## [The task]
Across the data below, how many lines have the word "becomes" in them? Give the number and nothing else.

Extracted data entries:
⟨

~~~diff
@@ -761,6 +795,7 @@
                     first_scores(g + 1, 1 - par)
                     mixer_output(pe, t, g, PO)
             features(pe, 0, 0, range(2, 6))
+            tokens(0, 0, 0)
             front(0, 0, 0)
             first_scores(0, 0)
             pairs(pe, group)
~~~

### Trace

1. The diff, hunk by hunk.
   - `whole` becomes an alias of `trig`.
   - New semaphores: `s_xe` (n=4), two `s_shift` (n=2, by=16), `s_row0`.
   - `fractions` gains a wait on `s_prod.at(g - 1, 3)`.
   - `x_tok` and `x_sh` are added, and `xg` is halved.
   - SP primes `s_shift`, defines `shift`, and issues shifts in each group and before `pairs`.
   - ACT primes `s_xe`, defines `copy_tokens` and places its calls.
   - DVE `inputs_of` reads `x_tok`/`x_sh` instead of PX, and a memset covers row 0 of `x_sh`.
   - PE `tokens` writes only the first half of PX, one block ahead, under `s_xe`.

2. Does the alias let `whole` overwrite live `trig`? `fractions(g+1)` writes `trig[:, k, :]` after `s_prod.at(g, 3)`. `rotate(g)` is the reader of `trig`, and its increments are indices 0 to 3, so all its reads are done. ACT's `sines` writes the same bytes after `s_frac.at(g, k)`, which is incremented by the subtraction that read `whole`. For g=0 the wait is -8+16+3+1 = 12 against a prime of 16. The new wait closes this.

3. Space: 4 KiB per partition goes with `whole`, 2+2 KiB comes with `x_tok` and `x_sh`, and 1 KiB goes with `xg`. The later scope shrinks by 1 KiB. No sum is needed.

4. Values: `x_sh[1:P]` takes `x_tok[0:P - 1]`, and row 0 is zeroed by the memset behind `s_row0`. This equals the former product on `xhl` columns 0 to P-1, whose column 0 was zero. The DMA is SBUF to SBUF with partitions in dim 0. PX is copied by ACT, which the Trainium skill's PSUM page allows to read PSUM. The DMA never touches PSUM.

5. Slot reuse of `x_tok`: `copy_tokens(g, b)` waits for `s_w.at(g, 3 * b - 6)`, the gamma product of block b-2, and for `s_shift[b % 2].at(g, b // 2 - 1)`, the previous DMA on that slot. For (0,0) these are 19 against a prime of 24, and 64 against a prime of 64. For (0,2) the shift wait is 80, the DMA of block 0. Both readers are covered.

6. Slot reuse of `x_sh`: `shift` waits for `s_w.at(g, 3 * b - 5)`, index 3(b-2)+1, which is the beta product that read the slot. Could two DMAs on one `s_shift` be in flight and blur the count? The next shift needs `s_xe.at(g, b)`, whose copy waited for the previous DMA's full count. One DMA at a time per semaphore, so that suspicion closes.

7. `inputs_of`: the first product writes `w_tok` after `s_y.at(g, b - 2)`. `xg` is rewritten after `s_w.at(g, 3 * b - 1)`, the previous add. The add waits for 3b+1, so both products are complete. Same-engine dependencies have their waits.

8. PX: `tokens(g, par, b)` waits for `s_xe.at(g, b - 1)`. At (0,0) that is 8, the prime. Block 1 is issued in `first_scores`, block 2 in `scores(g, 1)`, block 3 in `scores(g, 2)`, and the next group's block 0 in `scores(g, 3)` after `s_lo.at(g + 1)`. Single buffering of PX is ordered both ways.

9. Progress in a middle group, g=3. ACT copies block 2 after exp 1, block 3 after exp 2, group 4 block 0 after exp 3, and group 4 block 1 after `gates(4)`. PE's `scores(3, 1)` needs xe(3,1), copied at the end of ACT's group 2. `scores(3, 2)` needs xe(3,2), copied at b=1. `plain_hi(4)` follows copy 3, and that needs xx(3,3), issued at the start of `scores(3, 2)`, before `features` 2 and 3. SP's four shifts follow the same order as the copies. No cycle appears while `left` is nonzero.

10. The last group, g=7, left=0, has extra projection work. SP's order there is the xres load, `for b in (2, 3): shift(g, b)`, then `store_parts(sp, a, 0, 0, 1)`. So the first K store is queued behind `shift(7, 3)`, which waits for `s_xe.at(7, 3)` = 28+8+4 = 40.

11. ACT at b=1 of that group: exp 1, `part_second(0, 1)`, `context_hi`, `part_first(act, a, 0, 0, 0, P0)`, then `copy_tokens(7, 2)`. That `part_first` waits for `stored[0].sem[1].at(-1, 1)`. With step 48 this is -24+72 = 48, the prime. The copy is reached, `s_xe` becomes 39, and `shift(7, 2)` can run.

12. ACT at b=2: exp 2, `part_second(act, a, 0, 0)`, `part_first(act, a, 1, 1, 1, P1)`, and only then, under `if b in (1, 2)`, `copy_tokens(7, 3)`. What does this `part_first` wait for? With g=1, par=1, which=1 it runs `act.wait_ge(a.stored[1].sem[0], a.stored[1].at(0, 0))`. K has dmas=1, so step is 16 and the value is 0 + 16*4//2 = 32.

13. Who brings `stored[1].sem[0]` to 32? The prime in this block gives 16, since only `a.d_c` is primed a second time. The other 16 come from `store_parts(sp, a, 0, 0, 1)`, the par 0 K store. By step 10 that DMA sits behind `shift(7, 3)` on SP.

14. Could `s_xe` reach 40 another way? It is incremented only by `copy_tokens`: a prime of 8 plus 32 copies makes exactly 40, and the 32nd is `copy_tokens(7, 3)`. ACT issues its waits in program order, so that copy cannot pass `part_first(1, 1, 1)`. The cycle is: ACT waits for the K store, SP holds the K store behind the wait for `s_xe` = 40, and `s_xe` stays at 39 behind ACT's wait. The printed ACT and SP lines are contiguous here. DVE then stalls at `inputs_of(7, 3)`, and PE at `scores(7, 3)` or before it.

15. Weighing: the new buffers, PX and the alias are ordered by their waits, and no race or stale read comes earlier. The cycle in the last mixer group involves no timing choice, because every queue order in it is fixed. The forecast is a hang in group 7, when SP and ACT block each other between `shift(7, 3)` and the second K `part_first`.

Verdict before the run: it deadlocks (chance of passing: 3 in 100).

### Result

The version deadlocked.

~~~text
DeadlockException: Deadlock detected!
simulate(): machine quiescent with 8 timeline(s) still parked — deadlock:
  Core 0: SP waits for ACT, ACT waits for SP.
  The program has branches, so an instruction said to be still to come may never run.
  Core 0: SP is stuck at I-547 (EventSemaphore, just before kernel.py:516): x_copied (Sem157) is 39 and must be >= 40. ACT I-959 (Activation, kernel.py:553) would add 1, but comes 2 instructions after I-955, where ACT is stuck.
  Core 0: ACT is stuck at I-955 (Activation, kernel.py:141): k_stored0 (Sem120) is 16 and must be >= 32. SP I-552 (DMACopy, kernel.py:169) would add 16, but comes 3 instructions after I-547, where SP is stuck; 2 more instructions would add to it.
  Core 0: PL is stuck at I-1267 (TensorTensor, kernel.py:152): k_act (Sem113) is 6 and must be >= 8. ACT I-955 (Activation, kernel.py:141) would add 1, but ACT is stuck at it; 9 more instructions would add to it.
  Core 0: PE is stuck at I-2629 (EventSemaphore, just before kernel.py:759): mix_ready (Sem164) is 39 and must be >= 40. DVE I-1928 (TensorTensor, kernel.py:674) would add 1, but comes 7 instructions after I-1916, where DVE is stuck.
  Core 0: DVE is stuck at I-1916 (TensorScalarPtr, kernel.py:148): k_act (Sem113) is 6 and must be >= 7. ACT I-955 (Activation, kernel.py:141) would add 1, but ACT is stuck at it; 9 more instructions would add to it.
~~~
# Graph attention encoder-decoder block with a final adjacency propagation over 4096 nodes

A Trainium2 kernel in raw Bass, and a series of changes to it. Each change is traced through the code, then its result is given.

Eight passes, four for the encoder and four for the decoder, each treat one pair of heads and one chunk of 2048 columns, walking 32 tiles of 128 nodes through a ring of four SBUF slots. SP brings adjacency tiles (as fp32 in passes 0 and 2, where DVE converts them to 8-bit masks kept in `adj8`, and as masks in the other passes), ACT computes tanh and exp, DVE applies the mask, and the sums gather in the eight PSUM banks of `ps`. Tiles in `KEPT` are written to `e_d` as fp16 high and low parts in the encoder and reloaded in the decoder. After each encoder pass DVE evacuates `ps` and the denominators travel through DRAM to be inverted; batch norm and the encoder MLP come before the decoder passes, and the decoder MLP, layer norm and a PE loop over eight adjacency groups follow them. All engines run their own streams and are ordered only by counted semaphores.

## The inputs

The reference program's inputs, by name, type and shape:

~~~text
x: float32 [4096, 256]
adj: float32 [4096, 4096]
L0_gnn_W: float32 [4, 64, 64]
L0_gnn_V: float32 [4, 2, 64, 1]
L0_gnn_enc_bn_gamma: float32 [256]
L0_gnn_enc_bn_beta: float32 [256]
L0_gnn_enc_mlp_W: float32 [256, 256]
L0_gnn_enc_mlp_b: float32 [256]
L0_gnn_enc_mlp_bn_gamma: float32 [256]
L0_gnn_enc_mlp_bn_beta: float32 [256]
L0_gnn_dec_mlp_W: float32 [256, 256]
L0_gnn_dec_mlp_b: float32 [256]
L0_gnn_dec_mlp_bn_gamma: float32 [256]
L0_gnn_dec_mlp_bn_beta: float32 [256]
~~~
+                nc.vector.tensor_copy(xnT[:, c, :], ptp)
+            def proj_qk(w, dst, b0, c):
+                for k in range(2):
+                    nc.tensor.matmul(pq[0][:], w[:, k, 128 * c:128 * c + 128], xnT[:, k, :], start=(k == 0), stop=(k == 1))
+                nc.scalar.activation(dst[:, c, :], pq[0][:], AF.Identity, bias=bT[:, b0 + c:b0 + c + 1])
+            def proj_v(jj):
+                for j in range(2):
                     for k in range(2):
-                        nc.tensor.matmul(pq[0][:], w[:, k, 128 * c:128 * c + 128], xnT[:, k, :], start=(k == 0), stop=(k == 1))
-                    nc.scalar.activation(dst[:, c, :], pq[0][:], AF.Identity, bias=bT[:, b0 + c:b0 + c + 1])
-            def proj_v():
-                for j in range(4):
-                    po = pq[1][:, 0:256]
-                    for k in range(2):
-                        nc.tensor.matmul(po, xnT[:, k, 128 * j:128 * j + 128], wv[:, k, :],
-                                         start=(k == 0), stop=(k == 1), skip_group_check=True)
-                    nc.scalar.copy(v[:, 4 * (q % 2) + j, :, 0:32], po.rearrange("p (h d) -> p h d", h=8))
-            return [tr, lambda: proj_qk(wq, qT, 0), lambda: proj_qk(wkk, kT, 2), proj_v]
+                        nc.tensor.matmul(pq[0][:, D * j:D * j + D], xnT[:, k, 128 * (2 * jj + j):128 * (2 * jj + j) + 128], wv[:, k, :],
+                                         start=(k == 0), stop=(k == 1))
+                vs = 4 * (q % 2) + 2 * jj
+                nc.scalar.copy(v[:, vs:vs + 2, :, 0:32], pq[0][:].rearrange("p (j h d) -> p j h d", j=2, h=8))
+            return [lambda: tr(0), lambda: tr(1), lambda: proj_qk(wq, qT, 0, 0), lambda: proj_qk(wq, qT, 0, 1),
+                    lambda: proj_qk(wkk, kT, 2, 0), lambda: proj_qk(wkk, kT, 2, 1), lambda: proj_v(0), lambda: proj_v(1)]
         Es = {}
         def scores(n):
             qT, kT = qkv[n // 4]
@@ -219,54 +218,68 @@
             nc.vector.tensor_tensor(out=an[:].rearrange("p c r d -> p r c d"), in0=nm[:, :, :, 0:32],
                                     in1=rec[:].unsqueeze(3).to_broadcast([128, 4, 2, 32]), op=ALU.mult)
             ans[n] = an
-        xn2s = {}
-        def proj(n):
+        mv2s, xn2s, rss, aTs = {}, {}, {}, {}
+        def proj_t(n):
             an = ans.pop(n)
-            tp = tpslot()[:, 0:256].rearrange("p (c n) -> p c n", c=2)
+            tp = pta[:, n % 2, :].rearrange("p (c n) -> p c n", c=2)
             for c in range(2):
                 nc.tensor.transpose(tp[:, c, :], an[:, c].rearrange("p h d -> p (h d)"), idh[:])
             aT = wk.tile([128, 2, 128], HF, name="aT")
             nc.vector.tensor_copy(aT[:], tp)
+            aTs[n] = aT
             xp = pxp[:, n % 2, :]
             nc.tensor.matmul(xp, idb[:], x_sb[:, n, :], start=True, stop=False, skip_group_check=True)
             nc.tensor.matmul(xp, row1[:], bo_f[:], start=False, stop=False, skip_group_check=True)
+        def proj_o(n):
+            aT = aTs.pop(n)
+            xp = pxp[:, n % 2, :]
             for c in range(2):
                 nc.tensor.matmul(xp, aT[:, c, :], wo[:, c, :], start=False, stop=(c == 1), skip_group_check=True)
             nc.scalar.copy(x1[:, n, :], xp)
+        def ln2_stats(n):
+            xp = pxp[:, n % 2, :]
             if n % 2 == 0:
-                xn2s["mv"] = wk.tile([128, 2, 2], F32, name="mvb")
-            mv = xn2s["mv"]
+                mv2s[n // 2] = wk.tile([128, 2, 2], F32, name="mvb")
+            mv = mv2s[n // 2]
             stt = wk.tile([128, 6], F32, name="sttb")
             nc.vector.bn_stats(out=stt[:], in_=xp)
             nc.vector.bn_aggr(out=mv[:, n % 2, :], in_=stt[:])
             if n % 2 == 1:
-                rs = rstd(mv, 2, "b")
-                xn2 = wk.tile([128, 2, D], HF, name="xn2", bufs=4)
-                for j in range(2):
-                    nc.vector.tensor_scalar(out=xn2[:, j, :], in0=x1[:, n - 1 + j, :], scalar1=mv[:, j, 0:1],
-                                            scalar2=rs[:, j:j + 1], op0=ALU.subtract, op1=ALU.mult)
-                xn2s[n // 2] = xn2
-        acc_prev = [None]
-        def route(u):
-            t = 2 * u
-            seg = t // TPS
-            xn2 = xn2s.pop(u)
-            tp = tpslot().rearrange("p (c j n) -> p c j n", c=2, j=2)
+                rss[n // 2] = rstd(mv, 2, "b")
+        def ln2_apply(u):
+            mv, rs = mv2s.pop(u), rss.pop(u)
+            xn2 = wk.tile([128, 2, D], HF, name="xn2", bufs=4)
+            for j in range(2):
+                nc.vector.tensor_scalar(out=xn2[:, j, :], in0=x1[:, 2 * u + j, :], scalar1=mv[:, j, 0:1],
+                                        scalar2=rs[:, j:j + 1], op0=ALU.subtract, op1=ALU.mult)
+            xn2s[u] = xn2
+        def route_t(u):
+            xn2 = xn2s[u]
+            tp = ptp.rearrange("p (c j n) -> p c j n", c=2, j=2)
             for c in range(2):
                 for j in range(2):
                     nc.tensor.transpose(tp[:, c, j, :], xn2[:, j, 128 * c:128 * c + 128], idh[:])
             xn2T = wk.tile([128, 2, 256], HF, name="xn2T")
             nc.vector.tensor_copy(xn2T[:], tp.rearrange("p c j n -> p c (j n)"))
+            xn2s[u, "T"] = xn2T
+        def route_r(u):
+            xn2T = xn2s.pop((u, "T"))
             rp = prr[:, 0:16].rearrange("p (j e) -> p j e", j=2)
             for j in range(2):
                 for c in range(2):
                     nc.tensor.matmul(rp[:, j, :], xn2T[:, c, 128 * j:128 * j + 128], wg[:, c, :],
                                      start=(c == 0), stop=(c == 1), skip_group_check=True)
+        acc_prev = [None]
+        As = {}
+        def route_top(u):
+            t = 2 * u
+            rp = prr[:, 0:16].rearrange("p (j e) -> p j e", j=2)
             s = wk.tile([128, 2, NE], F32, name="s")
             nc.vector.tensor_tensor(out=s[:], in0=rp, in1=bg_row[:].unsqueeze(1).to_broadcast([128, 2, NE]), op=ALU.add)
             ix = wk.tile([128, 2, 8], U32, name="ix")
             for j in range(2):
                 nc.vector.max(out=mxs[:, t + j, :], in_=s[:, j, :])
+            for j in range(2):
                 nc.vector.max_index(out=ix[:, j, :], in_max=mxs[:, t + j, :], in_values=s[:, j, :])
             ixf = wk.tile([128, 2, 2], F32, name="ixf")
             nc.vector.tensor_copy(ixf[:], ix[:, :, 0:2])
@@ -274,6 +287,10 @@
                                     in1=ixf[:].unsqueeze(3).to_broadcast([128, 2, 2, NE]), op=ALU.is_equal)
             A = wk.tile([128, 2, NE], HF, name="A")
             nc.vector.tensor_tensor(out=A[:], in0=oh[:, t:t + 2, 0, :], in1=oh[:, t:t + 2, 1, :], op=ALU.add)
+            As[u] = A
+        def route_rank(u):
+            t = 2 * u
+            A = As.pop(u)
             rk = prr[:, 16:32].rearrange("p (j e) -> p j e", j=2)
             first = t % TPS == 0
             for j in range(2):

⟩

## [Finished task]
2